Les jours passent, nos péripéties se tassent. Mon grand garçon a repris le chemin du lycée ce matin. Mon mari et ma fille sont partis au boulot très tôt… Et moi, je suis à la maison, seule, face à mon coeur et ma raison.

Non, je ne vais pas retravailler comme je l’avais imaginé.Toute ma famille est rassurée de cette décision qu’elle estime sage pour mon nichon.Et moi, je ne sais pas, je navigue entre culpabilité et soulagement je crois.

Je suis une bosseuse, une femme d’honneur. Je ne travaille pas pour la gloire mais pour le plaisir qu’il me procure. Je me sens punie, mise au cachot à cause de mes lolos.

Je suis une enthousiaste, une femme de coeur. Je ne peux m’empêcher de penser que, très vite, je vais récupérer et que bientôt j’y retournerai. Mais les médecins le sont bien moins. Ils me disent d’être patiente, que ce marathon exige concentration.

Je suis une leader, une femme de sensation. Je n’arrive pas à me faire à l’idée que mon quotidien se réduise à des siestes et du Kiné. Je me sens enfermée dans mon propre foyer.

Je suis une créative, une femme d’intuition. Mais c’est avec mes collègues que j’aime foisonner. Aujourd’hui, je dois me réinventer si je ne veux pas sombrer. Je me sens vide de contenu, je ne sais par où commencer.

Mes proches pensent que je vais rebondir, que je vais me réaliser durant cet arrêt imposé.Et moi, je ne sais pas, je navigue entre peur et excitation je crois.

Il est vrai que je suis active grâce aux Roses poudrées et que j’ai bien quelques autres idées à explorer. Mais tout cela me donne parfois l’impression que c’est juste une façon de remplir ce vide par des petites occupations.

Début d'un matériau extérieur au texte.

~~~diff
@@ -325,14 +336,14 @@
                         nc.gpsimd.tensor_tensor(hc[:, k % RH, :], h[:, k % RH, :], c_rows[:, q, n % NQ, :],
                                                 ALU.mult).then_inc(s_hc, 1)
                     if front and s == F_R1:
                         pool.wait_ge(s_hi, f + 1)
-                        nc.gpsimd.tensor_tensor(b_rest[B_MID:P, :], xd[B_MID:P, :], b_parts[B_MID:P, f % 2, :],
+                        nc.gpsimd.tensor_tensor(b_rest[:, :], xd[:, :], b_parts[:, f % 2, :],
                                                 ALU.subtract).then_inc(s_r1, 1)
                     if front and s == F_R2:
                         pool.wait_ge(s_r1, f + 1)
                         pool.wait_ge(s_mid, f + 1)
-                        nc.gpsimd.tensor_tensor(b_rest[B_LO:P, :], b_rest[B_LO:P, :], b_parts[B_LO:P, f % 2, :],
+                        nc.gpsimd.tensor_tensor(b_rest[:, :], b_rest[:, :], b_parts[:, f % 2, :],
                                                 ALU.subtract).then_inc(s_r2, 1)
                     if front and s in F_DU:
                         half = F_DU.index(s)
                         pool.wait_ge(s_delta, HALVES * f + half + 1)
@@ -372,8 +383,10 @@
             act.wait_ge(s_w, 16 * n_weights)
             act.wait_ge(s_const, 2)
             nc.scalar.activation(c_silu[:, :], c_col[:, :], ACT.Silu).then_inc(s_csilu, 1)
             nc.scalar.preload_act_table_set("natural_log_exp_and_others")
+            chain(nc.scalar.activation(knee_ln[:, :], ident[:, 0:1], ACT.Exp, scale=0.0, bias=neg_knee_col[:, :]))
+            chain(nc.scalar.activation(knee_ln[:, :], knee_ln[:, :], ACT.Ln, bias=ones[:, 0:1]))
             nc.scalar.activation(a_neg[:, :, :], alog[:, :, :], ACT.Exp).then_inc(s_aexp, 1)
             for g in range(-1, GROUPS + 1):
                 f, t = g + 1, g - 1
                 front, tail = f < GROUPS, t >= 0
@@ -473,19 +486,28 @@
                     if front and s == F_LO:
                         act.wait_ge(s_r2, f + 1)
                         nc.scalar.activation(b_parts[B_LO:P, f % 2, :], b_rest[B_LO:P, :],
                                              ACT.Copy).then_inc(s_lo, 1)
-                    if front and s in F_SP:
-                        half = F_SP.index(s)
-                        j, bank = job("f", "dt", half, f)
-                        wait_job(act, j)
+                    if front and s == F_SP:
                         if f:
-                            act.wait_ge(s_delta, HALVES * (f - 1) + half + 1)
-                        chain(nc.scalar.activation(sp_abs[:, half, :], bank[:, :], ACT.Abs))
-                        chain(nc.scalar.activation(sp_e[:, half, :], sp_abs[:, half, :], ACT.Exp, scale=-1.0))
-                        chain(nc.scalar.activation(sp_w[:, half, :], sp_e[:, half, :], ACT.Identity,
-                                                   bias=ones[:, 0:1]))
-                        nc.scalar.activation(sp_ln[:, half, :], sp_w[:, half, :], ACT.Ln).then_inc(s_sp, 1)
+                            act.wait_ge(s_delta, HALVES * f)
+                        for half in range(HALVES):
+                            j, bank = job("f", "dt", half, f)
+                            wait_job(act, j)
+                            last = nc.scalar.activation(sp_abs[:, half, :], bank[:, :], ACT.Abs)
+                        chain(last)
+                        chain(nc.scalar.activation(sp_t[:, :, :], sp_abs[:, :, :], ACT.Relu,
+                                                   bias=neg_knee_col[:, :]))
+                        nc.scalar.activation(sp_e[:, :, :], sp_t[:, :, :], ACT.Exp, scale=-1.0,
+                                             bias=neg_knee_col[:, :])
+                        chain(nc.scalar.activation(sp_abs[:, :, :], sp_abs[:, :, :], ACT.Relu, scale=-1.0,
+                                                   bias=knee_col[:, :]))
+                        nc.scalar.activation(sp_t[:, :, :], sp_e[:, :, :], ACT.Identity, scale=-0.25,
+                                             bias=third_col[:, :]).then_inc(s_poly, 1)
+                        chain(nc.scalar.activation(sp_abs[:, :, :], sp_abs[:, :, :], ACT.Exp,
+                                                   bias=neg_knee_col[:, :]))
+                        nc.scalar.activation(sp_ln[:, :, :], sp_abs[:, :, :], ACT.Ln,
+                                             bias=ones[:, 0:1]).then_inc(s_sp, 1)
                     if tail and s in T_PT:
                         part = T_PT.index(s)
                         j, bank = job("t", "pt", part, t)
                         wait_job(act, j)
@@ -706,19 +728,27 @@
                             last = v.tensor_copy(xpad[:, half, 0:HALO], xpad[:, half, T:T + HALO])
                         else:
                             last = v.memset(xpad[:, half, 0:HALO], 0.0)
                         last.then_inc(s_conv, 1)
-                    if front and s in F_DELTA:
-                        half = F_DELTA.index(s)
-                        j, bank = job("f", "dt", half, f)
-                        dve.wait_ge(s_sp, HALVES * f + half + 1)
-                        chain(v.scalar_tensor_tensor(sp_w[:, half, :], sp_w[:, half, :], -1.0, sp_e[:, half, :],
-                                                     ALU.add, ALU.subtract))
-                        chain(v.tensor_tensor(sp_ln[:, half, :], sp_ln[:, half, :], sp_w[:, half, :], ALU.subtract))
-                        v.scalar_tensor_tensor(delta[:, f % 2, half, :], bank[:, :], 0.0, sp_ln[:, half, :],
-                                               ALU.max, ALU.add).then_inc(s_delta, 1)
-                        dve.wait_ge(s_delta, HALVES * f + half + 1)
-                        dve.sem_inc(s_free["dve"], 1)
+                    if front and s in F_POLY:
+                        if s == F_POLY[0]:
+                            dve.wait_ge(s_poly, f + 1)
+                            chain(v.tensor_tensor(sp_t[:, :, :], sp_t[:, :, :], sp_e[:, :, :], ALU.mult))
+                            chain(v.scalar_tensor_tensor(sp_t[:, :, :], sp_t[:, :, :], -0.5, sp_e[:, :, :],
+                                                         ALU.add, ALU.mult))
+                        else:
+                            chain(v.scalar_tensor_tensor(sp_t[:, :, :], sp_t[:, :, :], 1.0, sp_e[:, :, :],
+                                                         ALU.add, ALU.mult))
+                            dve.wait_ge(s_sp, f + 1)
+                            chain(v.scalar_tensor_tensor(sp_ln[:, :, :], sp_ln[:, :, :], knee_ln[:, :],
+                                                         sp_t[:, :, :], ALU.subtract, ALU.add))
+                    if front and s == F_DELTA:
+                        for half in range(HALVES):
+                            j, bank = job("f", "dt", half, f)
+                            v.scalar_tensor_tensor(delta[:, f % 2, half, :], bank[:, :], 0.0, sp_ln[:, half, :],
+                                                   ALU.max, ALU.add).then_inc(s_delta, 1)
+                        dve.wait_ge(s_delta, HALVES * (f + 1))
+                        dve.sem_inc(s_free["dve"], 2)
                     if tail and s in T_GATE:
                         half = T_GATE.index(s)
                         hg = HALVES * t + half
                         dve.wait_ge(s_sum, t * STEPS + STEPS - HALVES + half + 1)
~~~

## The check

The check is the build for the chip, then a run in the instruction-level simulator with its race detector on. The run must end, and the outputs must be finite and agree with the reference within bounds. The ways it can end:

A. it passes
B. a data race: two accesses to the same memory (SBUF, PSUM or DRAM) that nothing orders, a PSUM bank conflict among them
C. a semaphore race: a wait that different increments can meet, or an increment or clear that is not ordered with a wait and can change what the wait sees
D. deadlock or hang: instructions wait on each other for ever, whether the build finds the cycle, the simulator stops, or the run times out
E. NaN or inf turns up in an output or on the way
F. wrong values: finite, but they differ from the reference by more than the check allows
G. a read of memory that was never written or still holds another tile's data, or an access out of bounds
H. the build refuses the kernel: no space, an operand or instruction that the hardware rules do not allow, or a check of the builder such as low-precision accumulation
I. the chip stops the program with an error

Et puis, ne suis-je pas en train de prendre le large sans savoir où je vais?

Ils pensent aussi que je dois profiter de ce moment privilégié pour m’occuper de mes enfants, savourer leur présence, me nourrir de leur adolescence.

Et moi, je ne sais pas, je navigue entre honte et plaisir je crois.

Malgré le bonheur que je ressens en leur présence, j’ai si mal d’être auprès d’eux avec ce corps fatigué et douloureux. J’ai envie de me cacher, de fuir leur regard blessé.Ne serions-nous pas aussi bien, comme avant, à nous retrouver le soir pour partager nos aventures et nos espoirs?

Ils estiment évidemment que je dois me poser pour mieux me soigner. Ils ont raison naturellement. Chaque partie de mon corps crie qu’elle est d’accord.Et moi, je ne sais pas, je navigue entre fragilité et combativité je crois.

Ma tête ne peut s’empêcher de lutter contre cette fatalité. Je suis une pro du coup de pied dans le derrière, mais je n’ai plus cette souplesse qui me permet d’atteindre mes fesses.Est-ce que je baisse les bras en acceptant tout ça?

J’ai conscience que ma santé est ma priorité, qu’il m’appartient de me réinventer.J’ai conscience que mes souffrances ne vont rien changer, que c’est à moi de les apprivoiser.J’ai conscience que mes sentiments doivent évoluer, que c’est mon coeur qui doit les raisonner.J’ai conscience que mes plaintes ne vont pas m’apaiser, que je dois les transformer en opportunités.

Et moi, je ne sais pas, je navigue entre mon coeur et ma raison je crois.